What is the role of the OS? • Role #2: Resource coordinator (I.e., manager) • Advantages of resource coordinator • Virtualize resources so multiple users or applications can share • Protect applications from one another • Provide efficient and fair access to resources • Challenges • What are the correct mechanisms? • What are the correct policies?

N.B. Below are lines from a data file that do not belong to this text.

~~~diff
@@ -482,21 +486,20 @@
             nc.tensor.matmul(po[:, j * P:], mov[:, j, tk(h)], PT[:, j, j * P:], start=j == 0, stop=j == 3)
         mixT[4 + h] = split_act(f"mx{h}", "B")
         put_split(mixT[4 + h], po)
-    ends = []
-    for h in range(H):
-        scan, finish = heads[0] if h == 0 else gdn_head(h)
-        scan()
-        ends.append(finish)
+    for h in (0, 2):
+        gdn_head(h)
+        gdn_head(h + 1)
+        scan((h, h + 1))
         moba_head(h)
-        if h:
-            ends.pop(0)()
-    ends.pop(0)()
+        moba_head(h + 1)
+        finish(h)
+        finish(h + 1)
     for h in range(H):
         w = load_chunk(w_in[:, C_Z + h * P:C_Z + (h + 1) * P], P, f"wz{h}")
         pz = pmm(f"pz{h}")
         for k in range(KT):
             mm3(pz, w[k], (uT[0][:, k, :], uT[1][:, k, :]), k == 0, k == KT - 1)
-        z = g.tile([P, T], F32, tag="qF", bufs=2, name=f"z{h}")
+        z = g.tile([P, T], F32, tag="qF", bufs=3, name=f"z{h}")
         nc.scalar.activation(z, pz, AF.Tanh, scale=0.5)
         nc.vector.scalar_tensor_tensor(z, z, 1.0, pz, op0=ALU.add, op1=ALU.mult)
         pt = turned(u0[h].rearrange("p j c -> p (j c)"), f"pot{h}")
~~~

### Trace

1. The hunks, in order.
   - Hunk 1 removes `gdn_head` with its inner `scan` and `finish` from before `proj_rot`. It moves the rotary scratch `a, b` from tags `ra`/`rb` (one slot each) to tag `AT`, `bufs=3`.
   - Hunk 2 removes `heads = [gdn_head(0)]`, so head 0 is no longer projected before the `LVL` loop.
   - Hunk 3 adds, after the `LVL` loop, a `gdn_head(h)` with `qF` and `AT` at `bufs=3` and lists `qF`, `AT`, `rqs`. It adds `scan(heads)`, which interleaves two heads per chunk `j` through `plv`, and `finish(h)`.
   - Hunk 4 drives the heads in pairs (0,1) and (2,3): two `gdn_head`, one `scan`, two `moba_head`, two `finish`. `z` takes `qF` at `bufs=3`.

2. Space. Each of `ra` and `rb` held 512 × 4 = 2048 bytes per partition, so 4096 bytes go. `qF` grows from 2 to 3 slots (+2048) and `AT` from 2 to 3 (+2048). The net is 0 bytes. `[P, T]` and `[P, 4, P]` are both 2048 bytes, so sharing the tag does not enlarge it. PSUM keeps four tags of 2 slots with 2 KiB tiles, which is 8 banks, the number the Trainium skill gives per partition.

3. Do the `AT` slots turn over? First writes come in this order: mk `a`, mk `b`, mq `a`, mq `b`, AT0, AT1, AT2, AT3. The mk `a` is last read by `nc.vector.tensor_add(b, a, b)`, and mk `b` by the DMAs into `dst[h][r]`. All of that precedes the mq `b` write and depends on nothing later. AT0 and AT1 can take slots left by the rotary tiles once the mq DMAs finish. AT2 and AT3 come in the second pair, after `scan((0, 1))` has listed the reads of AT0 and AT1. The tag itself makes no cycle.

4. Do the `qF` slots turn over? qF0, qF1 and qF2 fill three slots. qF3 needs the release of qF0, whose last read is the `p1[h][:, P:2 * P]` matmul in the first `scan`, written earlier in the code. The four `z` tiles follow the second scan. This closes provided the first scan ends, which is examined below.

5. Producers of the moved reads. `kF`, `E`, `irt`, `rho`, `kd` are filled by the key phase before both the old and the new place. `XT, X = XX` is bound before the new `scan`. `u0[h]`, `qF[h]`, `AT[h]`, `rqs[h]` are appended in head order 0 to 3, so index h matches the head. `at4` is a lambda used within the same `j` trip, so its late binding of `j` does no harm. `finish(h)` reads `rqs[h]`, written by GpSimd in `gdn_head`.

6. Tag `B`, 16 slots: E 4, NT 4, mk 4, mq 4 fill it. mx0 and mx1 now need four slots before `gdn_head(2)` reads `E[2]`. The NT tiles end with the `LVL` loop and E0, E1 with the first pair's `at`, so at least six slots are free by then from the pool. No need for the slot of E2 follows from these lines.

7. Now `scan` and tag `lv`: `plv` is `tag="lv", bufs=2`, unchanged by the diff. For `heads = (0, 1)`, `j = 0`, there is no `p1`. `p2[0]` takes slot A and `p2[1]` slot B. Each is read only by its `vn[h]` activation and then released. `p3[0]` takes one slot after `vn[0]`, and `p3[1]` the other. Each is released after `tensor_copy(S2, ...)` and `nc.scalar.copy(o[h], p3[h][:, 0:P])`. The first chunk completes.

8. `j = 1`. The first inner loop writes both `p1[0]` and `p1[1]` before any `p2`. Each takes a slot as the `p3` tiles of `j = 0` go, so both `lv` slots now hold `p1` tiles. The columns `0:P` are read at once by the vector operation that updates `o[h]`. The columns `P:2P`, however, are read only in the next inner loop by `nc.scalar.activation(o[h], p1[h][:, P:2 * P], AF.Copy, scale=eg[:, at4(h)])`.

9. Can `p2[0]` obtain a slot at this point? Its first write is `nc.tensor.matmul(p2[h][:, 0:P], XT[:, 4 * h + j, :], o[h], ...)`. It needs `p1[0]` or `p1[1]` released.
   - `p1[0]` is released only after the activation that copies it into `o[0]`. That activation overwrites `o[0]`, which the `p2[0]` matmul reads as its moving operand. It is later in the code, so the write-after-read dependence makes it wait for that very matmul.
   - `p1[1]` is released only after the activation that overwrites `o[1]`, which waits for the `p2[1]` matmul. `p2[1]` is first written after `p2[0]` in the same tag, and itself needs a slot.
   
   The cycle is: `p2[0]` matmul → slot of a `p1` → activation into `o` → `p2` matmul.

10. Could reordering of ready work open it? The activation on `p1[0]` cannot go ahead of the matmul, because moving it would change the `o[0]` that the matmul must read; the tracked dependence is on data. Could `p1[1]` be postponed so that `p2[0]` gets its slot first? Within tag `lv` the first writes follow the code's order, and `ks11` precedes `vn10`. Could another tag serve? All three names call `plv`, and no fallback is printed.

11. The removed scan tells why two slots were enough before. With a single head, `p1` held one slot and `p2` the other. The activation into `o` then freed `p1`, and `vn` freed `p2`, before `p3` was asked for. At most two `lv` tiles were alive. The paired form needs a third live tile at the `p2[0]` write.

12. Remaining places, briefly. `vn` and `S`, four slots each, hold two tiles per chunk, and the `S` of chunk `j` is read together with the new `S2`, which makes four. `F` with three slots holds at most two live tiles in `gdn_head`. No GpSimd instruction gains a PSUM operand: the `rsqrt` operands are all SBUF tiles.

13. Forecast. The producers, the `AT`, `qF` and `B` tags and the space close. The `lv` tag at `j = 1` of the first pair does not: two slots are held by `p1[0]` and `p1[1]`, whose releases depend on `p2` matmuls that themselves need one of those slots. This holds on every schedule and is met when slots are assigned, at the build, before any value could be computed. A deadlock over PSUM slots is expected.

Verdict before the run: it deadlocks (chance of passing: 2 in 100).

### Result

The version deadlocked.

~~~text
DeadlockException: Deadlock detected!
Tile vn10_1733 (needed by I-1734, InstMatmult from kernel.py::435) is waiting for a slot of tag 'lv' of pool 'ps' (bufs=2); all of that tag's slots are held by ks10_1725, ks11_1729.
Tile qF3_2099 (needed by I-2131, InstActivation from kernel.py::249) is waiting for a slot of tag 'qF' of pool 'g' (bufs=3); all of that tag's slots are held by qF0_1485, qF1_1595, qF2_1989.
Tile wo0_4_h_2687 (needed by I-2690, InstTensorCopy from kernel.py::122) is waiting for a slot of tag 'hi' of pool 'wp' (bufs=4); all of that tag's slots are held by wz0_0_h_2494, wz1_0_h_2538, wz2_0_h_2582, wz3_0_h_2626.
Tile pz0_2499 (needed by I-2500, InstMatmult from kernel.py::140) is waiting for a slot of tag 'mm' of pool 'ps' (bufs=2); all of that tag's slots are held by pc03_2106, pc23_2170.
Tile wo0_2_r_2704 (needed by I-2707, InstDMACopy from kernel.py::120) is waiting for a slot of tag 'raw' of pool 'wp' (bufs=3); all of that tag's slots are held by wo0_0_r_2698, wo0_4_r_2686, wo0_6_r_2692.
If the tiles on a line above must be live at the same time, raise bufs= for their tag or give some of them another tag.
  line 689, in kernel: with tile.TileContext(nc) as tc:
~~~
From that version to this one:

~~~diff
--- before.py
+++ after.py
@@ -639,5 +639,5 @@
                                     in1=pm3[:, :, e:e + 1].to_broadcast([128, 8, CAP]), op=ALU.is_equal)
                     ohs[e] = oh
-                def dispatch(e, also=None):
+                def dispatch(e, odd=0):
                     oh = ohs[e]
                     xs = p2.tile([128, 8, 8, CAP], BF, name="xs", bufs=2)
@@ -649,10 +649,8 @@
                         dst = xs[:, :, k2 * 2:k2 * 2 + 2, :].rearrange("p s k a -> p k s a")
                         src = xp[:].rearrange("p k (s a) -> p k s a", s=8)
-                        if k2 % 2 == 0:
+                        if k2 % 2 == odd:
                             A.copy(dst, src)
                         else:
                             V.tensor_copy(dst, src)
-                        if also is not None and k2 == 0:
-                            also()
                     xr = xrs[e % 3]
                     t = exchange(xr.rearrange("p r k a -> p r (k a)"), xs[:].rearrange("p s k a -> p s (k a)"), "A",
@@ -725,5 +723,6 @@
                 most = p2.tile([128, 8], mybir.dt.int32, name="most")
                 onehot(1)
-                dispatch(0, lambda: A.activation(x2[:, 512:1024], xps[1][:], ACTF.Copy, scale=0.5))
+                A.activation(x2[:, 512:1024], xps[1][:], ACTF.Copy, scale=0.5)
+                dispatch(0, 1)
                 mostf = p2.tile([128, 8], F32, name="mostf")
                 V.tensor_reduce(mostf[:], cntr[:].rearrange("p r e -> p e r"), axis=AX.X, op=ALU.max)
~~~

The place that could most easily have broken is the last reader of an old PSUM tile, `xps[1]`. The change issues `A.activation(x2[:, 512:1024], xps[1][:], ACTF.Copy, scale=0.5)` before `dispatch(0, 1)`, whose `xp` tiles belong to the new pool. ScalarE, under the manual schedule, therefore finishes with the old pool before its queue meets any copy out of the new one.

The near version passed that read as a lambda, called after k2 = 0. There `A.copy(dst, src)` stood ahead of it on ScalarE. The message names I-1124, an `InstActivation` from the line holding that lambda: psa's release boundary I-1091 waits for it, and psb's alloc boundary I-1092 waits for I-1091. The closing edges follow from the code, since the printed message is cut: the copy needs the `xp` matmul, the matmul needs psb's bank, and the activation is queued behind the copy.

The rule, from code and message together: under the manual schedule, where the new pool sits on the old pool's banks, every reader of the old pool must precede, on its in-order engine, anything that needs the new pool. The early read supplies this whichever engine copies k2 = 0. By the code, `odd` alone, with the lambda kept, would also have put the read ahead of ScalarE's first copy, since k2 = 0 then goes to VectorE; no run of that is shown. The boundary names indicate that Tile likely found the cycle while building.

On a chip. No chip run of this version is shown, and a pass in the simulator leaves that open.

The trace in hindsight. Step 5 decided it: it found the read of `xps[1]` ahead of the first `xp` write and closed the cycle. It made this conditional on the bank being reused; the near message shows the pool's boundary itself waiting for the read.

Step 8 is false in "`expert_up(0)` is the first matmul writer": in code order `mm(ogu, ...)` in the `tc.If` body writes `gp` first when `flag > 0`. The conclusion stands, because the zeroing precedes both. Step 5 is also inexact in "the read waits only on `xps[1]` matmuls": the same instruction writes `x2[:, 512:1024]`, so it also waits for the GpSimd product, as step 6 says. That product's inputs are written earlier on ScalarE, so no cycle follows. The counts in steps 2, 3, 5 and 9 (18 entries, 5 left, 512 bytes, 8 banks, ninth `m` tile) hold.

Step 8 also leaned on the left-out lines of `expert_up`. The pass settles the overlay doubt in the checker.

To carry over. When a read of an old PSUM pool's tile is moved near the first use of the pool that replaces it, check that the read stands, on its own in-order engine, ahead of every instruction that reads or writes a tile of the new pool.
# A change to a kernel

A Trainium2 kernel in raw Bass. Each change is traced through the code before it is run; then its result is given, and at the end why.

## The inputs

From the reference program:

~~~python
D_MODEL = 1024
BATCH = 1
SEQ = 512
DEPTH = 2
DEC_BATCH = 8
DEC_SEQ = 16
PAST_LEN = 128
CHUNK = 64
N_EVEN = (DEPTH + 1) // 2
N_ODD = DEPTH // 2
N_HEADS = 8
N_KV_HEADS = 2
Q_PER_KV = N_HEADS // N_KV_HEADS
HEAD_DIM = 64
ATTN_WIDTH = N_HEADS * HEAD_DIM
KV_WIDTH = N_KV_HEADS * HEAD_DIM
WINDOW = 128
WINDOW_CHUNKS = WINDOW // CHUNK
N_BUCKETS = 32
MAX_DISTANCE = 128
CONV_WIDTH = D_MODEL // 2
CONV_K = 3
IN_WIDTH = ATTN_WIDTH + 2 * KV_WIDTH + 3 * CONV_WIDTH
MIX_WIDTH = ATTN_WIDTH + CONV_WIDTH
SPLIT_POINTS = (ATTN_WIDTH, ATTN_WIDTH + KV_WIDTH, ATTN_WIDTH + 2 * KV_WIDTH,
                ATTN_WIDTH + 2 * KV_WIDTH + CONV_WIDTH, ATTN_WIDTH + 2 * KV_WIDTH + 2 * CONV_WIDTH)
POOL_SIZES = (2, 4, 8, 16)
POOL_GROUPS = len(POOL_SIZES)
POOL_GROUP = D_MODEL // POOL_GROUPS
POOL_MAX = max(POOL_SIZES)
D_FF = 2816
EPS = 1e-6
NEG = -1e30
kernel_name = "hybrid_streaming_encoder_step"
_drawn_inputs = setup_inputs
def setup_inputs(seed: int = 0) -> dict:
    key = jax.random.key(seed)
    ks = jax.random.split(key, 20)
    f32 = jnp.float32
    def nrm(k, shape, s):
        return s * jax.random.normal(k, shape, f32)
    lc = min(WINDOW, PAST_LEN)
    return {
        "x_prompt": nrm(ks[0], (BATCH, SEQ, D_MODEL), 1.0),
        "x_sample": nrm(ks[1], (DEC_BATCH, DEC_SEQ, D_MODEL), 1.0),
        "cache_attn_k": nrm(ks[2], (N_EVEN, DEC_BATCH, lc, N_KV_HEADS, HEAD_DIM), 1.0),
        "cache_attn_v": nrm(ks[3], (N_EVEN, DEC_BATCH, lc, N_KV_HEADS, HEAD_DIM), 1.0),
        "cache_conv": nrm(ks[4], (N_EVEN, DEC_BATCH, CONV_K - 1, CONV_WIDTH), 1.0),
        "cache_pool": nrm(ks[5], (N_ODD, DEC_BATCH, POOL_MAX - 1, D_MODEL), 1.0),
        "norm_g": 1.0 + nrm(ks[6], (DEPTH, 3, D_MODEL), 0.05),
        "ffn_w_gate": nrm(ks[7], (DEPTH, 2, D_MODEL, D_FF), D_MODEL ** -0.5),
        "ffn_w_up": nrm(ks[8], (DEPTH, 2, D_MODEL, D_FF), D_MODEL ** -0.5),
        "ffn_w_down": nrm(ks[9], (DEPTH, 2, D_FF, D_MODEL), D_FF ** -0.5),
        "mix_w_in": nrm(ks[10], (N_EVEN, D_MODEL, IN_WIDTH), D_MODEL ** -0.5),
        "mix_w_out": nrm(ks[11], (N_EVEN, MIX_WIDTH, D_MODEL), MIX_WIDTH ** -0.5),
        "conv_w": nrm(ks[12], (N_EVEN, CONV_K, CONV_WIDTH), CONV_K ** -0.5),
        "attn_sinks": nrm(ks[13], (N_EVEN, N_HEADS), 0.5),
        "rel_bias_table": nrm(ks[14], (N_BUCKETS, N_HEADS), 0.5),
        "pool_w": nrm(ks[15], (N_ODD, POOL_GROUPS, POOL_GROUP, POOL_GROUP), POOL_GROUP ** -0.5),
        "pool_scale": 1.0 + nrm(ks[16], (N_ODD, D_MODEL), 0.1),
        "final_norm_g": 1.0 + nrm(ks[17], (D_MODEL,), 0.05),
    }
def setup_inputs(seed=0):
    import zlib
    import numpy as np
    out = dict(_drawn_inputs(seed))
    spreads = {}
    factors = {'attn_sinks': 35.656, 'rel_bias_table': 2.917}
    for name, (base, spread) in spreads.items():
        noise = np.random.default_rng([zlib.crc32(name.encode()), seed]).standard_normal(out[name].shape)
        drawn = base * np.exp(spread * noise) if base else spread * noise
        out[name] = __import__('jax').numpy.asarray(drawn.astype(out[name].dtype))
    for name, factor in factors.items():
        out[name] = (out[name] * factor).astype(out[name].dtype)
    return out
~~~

What Functionality belongs in OS? • No single right answer • Desired functionality depends on outside factors • OS must adapt to both user expectations and technology changes • Change abstractions provided to users • Change algorithms to implement those abstractions • Change low-level implementation to deal with hardware • Current operating systems driven by evolution
History of the OS • Two distinct phases of history • Phase 1: Computers are expensive • Goal: Use computer’s time efficiently • Maximize throughput (I.e., jobs per second) • Maximize utilization (I.e., percentage busy) • Phase 2: Computers are inexpensive • Goal: Use people’s time efficiently • Minimize response time
First commercial systems • 1950s Hardware • Enormous, expensive, and slow • Input/Output: Punch cards and line printers • Goal of OS • Get the hardware working • Single operator/programmer/user runs and debugs interactively • OS Functionality • Standard library only (no sharing or coordination of resources) • Monitor that is always resident; transfer control to programs
First commercial systems • Advantages • Worked and allowed interactive debugging • Problems • Inefficient use of hardware (throughput and utilization)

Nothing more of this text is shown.